Considering the biological toxicity of copper and the superior biocompatibility of iron catalyst,¹⁹ we employed the iron-catalyzed AGET ATRP for the surface modification of MWCNTs, which provided a viable method for the synthesis of biomedical materials.

2. Experimental section

2.1. Materials

Poly(ethylene glycol) methyl ether methacrylate (PEGMA, 99%) was purchased from Aldrich-Sigma and passed through a neutral alumina column before use. Styrene (St, chemically pure) and methyl methacrylate (MMA, chemically pure) were purchased from Shanghai Chemical Reagents and washed with 5% NaOH three times, washed with deionized water until neutral, dried with anhydrous MgSO₄, purified by vacuum distillation and stored in a freezer before use. Trichloromethane (CHCl₃, analytical reagent) and trimethylamine (TEA, analytical reagent) were purchased from Shanghai Chemical Reagents and dried with molecular sieve (4 Å), purified by distillation before use. N,N-Dimethylformamide (DMF, analytical reagent), thionyl chloride (SOCl₂, analytical reagent), ethylene glycol (99%), 4-dimethylaminopyridine (DMAP, analytical reagent), hexahydrate high ferric chloride (FeCl₃·6H₂O, 99%), ascorbic acid (AsAc, 99%) and nitric acid (HNO₃, 60%) were purchased from Shanghai Chemical Reagents and used as received. Tetrahydrofuran (THF, analytical reagent), methanol were purchased from Yangyuan Chemical Factory, tris-(3,6-dioxoheptyl) amine (TDA-1, 97%) was purchased from Linhai Xinhua Chemical Factory, and multi-walled carbon nanotubes (MWCNTs) was purchased from Shenzhen Nano Harbor Co. Ltd and used as received. All other chemicals were obtained from Shanghai Chemical Reagents Co. Ltd and used as received unless mentioned.

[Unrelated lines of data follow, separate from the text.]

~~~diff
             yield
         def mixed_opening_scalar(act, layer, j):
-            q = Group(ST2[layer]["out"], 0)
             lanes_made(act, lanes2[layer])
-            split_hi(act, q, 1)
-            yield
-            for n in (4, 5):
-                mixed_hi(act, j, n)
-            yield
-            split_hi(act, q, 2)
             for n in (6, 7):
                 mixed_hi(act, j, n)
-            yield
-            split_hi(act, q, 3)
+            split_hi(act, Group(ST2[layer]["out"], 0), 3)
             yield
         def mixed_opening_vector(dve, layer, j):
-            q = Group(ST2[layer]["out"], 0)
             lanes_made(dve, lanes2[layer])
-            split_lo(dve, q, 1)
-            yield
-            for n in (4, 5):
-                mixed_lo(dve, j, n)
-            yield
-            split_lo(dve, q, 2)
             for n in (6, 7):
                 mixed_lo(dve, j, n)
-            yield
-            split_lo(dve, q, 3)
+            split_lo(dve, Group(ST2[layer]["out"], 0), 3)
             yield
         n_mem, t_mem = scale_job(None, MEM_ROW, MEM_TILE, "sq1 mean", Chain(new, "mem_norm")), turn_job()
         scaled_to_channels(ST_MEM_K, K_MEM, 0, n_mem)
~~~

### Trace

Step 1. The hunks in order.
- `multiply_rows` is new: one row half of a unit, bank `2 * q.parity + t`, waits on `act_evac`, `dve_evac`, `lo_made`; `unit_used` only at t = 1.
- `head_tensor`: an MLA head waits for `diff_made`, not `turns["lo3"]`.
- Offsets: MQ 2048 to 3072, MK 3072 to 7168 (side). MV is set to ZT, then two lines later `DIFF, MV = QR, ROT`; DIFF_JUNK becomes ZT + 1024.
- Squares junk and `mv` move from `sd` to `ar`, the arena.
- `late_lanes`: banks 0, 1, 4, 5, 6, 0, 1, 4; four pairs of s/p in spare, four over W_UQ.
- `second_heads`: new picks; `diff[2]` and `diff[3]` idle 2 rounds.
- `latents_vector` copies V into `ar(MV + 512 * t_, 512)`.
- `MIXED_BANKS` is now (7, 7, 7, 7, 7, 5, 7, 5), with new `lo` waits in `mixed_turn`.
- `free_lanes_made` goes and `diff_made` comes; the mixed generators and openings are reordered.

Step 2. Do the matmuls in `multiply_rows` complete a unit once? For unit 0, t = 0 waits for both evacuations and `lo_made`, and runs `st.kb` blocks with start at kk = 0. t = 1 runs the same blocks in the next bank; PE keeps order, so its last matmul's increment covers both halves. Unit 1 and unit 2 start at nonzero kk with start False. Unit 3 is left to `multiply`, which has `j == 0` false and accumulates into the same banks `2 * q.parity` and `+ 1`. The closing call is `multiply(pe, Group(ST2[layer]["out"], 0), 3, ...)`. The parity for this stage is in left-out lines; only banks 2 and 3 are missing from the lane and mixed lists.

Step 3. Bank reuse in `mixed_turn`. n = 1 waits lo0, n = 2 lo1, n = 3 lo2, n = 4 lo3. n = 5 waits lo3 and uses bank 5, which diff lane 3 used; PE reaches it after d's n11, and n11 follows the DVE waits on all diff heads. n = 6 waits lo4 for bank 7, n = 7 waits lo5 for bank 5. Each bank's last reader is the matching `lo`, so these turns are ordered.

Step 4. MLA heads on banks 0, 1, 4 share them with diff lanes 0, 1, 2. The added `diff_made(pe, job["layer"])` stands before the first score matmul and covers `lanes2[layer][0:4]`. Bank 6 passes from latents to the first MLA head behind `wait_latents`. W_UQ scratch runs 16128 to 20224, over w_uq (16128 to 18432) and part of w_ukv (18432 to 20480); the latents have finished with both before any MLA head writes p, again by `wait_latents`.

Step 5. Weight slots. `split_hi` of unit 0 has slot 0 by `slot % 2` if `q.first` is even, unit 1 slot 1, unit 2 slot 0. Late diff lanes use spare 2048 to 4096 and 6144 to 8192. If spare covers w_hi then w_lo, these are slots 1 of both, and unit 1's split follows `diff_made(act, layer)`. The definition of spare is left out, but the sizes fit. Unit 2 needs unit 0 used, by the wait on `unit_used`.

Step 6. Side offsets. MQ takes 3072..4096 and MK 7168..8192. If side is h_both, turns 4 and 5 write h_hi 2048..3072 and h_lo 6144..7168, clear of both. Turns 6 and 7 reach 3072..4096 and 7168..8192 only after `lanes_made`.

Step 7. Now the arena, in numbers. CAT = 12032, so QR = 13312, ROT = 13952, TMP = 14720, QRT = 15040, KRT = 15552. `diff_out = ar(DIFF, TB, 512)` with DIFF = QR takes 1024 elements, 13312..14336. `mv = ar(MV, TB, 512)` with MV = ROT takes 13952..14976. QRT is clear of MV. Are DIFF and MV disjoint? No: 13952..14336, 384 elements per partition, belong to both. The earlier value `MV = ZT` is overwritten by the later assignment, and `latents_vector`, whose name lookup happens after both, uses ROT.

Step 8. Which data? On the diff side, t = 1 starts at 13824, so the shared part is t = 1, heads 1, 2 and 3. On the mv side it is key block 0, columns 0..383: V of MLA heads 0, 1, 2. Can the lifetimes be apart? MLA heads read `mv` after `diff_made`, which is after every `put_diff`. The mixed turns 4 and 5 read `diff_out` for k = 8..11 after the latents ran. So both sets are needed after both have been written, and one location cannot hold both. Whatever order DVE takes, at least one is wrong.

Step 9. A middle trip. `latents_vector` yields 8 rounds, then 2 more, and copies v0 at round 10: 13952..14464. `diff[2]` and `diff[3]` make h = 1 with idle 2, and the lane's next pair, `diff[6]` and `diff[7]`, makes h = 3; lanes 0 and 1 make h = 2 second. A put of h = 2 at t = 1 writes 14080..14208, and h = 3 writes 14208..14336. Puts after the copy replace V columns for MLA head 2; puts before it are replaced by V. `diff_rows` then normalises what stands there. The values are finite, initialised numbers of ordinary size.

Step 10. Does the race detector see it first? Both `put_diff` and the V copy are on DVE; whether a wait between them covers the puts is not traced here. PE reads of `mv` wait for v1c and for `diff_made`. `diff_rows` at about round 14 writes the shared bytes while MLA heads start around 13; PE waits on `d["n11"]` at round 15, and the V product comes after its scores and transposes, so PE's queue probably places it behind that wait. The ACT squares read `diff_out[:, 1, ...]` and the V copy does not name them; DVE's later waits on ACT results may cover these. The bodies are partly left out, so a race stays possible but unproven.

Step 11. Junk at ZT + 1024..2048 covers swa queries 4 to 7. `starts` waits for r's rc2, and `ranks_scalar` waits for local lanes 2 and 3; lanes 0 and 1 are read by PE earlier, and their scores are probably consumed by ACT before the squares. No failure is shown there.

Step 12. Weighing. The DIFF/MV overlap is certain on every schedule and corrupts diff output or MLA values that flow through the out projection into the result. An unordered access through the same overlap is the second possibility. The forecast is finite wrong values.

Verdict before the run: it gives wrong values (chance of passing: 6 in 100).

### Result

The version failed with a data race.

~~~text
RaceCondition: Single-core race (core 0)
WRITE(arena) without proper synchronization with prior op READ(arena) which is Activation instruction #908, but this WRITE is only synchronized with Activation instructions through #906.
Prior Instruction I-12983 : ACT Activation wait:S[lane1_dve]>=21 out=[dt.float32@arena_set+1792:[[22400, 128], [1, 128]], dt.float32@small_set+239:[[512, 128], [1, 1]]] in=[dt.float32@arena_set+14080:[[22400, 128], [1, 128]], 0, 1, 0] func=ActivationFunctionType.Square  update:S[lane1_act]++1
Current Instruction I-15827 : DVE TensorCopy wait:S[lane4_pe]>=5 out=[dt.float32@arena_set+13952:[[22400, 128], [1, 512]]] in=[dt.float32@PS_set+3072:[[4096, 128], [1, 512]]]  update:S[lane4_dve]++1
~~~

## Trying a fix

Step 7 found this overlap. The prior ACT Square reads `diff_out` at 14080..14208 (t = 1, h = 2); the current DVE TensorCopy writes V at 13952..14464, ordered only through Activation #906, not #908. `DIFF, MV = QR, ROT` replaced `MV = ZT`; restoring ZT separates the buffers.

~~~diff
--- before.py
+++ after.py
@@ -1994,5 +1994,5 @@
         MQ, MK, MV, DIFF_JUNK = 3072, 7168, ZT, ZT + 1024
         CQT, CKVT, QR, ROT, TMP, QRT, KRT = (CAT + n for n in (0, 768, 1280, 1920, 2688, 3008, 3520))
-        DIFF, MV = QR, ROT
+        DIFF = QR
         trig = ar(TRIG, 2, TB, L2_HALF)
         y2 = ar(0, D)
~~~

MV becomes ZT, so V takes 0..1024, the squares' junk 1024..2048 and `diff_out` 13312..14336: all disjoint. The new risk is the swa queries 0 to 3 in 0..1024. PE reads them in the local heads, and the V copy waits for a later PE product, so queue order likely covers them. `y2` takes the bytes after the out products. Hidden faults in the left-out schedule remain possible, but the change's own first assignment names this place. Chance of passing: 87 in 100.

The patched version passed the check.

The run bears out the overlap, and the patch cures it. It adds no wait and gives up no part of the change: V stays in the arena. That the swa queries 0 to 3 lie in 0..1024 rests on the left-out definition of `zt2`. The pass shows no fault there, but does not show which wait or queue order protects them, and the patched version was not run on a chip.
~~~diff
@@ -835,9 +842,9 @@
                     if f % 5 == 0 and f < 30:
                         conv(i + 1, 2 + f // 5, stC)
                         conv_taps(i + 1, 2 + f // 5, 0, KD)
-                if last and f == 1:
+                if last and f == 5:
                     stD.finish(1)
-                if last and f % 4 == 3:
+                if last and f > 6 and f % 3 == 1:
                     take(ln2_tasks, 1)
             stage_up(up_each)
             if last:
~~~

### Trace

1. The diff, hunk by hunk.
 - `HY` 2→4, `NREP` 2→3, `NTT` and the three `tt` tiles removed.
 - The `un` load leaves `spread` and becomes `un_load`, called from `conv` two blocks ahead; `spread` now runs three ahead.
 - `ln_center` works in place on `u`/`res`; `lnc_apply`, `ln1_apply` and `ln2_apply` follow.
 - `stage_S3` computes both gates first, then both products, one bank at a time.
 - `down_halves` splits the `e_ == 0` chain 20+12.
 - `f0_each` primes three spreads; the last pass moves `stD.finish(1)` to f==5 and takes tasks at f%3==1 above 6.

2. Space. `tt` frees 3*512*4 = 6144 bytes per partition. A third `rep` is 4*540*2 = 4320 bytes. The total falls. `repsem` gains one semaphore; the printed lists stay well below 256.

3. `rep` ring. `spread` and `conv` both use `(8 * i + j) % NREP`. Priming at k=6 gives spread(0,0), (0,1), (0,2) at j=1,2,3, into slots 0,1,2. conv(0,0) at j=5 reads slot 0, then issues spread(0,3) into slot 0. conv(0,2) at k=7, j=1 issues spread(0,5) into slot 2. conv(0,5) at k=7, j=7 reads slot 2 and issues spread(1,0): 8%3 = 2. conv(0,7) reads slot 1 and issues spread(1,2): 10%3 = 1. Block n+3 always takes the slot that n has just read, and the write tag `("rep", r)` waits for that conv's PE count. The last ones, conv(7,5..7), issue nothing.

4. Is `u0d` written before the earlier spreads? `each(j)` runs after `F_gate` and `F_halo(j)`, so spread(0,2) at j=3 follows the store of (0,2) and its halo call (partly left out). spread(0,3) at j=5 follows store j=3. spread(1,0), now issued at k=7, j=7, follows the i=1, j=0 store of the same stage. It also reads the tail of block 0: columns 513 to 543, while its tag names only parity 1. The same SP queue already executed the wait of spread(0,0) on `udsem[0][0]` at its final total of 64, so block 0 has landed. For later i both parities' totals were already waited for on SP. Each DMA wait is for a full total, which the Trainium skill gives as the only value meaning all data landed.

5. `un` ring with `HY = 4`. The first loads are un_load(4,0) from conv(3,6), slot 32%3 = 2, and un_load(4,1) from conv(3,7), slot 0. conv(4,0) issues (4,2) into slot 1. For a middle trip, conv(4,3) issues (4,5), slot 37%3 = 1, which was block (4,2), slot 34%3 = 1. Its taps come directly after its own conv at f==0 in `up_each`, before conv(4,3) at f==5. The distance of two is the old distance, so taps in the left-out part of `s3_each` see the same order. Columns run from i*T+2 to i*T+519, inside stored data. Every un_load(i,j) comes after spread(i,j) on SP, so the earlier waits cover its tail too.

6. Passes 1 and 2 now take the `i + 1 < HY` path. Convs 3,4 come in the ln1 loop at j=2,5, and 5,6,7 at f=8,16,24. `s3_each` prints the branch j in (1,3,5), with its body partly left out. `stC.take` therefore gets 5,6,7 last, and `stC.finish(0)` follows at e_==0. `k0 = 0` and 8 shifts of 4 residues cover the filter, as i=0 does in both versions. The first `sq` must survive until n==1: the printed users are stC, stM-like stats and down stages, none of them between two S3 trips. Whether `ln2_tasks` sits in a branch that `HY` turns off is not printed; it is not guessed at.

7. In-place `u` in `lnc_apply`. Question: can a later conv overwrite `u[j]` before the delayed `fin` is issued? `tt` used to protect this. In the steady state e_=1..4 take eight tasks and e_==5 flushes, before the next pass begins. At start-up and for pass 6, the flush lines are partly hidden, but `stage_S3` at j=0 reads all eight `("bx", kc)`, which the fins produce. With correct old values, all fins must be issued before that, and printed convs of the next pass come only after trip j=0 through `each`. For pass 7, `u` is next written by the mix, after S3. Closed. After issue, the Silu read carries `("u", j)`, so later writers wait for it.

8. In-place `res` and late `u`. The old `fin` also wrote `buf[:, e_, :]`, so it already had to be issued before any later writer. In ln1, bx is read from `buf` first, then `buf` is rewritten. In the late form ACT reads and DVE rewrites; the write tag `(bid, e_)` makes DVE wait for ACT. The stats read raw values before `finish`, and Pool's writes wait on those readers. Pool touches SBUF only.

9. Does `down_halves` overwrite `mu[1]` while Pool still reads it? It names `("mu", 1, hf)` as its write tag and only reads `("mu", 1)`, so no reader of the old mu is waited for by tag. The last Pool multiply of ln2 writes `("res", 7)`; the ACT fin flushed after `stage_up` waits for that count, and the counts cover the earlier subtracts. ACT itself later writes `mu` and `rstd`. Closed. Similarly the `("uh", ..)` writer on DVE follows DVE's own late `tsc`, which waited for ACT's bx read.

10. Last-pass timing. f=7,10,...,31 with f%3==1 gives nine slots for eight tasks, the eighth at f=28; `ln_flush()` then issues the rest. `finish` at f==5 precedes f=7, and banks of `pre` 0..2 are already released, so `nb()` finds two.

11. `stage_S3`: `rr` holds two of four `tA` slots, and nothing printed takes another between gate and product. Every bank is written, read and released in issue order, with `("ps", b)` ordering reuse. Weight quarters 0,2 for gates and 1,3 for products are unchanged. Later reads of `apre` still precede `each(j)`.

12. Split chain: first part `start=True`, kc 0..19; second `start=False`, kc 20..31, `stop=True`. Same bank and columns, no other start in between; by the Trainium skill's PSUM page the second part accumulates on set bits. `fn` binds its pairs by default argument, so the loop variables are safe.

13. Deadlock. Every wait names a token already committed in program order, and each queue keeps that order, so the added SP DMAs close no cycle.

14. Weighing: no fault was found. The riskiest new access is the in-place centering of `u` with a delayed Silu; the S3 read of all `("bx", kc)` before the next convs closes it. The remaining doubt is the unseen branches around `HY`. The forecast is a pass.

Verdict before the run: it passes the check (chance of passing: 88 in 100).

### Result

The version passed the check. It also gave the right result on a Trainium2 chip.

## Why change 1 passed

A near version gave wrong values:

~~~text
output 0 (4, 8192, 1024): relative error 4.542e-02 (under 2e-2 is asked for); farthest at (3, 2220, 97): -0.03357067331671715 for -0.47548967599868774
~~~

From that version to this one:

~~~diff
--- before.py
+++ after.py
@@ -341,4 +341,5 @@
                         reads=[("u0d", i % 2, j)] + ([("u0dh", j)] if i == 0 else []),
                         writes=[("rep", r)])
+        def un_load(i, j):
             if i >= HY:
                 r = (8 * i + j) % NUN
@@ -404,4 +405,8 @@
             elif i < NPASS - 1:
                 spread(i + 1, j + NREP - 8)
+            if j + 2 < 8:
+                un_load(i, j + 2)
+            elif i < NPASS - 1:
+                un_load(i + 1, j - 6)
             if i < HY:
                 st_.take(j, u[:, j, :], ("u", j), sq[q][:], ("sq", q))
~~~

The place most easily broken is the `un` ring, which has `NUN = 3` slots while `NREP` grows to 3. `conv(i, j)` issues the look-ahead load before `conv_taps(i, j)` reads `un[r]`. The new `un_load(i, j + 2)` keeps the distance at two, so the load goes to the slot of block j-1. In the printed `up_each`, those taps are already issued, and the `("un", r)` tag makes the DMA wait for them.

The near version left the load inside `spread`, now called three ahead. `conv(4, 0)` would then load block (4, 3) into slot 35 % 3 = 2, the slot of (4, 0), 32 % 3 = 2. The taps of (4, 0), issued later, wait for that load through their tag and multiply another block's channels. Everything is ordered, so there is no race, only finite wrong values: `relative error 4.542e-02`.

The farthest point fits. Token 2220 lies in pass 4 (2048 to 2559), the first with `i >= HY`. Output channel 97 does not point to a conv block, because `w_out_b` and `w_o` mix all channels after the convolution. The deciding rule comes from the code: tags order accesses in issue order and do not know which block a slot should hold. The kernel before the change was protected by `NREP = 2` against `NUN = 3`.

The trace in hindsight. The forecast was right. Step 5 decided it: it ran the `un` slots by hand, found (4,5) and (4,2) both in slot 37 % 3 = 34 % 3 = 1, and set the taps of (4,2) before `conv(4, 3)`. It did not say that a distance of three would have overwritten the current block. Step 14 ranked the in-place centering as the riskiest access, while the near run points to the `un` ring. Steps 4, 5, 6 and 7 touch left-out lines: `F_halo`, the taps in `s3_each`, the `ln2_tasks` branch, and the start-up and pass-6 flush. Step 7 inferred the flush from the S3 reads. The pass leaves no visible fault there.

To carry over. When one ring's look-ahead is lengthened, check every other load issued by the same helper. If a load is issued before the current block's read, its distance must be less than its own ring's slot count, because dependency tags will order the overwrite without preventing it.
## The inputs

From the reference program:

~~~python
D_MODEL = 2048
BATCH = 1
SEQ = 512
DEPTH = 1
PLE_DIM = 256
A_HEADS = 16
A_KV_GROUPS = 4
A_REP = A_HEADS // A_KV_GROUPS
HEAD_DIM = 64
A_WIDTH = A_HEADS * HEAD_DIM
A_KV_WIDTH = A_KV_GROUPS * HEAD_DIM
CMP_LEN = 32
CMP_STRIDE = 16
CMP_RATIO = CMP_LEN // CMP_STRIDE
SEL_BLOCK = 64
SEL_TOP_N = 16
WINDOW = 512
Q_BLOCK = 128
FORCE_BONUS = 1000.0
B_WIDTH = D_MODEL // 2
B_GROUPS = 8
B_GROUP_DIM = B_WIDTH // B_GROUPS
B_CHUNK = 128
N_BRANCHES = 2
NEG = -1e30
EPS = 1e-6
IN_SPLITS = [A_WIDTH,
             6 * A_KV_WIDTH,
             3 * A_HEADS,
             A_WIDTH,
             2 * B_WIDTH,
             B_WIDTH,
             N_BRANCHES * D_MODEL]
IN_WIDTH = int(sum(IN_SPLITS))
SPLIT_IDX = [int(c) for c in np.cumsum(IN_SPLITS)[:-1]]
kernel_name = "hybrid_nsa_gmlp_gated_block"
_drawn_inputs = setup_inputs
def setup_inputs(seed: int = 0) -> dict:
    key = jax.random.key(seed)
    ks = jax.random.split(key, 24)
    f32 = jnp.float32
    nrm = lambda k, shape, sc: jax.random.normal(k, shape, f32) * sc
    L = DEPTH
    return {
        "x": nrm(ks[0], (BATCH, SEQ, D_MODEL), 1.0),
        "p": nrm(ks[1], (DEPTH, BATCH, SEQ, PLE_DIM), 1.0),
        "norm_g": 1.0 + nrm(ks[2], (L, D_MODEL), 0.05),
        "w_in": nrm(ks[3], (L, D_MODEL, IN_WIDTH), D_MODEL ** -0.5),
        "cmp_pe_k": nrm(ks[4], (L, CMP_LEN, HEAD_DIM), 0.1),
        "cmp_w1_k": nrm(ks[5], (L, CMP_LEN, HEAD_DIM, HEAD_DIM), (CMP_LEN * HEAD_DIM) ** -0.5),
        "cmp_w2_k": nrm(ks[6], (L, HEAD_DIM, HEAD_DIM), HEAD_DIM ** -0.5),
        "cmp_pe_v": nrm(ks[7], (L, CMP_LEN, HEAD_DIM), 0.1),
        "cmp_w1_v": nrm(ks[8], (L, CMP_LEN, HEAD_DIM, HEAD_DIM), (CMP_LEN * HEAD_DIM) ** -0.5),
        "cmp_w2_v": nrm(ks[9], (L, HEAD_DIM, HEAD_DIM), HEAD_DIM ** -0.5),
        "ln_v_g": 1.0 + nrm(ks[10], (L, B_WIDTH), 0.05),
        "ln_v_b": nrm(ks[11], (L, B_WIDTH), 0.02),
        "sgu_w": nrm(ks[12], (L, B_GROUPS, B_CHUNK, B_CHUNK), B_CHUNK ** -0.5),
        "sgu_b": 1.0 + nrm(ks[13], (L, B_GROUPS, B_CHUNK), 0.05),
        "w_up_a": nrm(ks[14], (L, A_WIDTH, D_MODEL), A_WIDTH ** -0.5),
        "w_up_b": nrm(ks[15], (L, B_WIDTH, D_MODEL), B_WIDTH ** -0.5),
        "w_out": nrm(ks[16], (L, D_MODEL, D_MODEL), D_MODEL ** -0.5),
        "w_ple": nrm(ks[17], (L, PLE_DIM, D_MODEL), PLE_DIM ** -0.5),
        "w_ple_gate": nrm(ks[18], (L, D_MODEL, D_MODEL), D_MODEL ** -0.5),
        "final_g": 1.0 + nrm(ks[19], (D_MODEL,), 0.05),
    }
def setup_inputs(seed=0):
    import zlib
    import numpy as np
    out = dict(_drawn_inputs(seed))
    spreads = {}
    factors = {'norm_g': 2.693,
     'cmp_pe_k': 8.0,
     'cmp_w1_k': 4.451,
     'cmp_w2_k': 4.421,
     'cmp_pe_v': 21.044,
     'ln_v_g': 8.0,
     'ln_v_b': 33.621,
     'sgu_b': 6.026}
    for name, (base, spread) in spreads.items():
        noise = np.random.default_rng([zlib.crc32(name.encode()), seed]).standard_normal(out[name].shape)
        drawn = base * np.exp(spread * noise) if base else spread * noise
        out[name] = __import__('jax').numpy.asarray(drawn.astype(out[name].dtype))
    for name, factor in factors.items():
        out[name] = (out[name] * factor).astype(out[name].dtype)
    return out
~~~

2.2. Acidification of MWCNTs

5.0 g MWCNTs and 100 mL HNO₃ (60%) were added in a 250 mL single-necked flask and it was placed in an ultrasonic bath for 30 min. Then, the reaction flask was transferred into an oil bath and heated to reflux (120 °C) with vigorous stirring. After keeping the reflux for 72 h, the mixture was cooled to room temperature and diluted with 200 mL deionized water. Then the diluted solution was filtered with a Buchner funnel and the filtrate was repeatedly washed with deionized water until the pH of the filtrate nearly neutral. 4.1 g MWCNTs-COOH was obtained after drying in a vacuum oven.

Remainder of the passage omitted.